Data pemerintah tahun 2007 menyebutkan, penduduk yang memiliki akses terhadap prasarana sarana sanitasi setempat (on-site) yang aman dengan menggunakan tangki septik baru sekitar 71,06 persen untuk di perkotaan, sedangkan di perdesaan baru sekitar 32,47 persen. Anggaran dituding sebagai penyebabnya. Alokasi APBN/APBD sangat kecil yakni rata-rata kurang dari satu persen. Idealnya, anggaran di sektor sanitasi minimal Rp 47 ribu per kapita per tahun. Kenyataannya selama kurun waktu 30 tahun yakni sejak tahun 1974-2004 hanya berjumlah Rp 200 per kapita per tahun.
Dampak BABS ini sudah dapat diduga. Sebanyak 53 sungai di Jawa, Sumatra, Bali dan Sulawesi, 73,3 persen tercemar berat oleh bahan organik dan 11 sungai utama tercemar berat oleh zat amonium. Selain itu, terjadi berbagai dampak lainnya, seperti, genangan di pemukiman dan wilayah strategis di perkotaan menjadi semakin sering terjadi.
Kondisi tersebut diperburuk dengan pola hujan yang tidak teratur sehingga terjadi berbagai kasus kejadian luar biasa (KLB) di beberapa daerah seperti KLB diare, muntaber dan lainnya. Lingkungan juga terdegradasi. Berdasarkan studi tahun 2007, potensi kerugian ekonomi akibat sanitasi buruk ini mencapai Rp 58 triliun per tahun.
Kondisi buruk ini tidak lepas dari kurangnya kesadaran masyarakat tentang pentingnya pola hidup sehat.

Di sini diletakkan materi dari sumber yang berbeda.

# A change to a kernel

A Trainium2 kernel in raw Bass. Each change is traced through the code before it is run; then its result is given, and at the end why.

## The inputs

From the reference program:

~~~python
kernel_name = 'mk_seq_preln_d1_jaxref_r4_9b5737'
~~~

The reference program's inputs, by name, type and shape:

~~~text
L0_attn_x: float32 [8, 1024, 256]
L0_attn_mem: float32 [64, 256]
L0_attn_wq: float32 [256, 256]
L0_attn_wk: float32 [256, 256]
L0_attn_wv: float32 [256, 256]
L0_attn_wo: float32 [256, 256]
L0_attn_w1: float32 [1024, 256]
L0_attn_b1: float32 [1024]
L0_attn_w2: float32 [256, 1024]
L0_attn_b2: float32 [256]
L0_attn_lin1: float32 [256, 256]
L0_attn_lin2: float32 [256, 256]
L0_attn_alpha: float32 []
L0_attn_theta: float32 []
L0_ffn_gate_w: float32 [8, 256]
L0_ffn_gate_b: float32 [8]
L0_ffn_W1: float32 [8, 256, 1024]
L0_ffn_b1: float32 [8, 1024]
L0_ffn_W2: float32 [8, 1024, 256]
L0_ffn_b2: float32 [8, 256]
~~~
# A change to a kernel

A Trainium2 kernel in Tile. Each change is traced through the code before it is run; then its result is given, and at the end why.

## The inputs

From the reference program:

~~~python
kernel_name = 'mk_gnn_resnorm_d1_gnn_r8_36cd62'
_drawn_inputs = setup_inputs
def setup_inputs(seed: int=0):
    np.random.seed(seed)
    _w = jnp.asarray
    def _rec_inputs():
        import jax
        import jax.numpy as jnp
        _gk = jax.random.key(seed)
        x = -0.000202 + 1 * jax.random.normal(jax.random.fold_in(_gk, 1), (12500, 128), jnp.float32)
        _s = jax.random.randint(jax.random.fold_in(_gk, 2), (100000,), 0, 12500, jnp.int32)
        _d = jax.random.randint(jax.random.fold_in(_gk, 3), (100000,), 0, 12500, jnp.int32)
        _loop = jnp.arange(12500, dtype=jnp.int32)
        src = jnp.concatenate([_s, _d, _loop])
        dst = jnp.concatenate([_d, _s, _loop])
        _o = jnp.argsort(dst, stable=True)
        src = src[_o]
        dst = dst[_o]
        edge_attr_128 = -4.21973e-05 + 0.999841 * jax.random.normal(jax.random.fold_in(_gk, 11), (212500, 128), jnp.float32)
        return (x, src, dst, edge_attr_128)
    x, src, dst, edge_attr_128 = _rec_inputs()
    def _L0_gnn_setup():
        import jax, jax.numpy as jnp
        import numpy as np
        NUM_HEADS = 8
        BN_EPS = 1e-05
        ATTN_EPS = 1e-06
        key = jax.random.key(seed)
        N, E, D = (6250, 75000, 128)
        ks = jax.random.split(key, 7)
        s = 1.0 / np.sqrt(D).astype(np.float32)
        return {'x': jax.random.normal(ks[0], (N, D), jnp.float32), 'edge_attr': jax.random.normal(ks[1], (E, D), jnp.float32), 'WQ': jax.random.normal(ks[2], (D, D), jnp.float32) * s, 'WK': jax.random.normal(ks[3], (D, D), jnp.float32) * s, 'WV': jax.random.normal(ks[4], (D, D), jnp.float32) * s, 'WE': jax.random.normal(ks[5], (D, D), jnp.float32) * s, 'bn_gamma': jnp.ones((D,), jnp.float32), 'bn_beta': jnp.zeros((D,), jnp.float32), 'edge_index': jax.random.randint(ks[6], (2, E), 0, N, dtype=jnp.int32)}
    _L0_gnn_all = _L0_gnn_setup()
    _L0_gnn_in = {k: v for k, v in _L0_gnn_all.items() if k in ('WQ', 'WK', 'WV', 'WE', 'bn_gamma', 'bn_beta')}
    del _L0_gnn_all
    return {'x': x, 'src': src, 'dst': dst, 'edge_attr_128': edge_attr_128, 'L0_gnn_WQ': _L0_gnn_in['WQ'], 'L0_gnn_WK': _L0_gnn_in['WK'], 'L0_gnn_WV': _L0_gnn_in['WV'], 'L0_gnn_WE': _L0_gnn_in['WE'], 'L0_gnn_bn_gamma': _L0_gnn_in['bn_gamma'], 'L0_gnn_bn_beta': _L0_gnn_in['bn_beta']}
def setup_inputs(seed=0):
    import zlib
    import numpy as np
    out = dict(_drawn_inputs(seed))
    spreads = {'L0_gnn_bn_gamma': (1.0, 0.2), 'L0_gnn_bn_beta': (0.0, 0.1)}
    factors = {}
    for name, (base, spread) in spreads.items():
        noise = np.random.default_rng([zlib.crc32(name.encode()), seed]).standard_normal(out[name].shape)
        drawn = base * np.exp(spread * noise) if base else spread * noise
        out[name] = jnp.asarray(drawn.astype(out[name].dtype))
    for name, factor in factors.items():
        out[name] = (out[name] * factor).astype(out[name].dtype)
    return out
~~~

Kebijakan pemerintah—termasuk legislative—yang tidak menganggap pembangunan sektor ini sebagai prioritas kian memperburuk kondisi tersebut.
Tak dimungkiri, banyak pihak kurang menyadari betapa sanitasi mempunyai andil dalam pertumbuhan ekonomi dan peningkatan daya saing kota. Selama ini sanitasi dianggap hanya untuk memenuhi kebutuhan dasar semata. Banyak kota tak memiliki rencana strategis dan master plan sanitasi. Padahal potensi keuntungan bila sanitasi teratasi, luar biasa.
Kondisi itu mulai disadari oleh pemerintah, meski tetap masih belum menjadi prioritas pembangunan ke depan. Paling tidak pemerintah kini memiliki terobosan dalam pembangunan sanitasi dengan program percepatan pembangunan sanitasi perkotaan (PPSP) tahun 2010-2014. Kegiatan tersebut dimulai dengan memunculkan prinsip bahwa sanitasi urusan bersama yang di dalamnya terdiri dari pemerintah baik pusat, provinsi, kota/kabupaten, swasta lembaga donor serta masyarakat umum.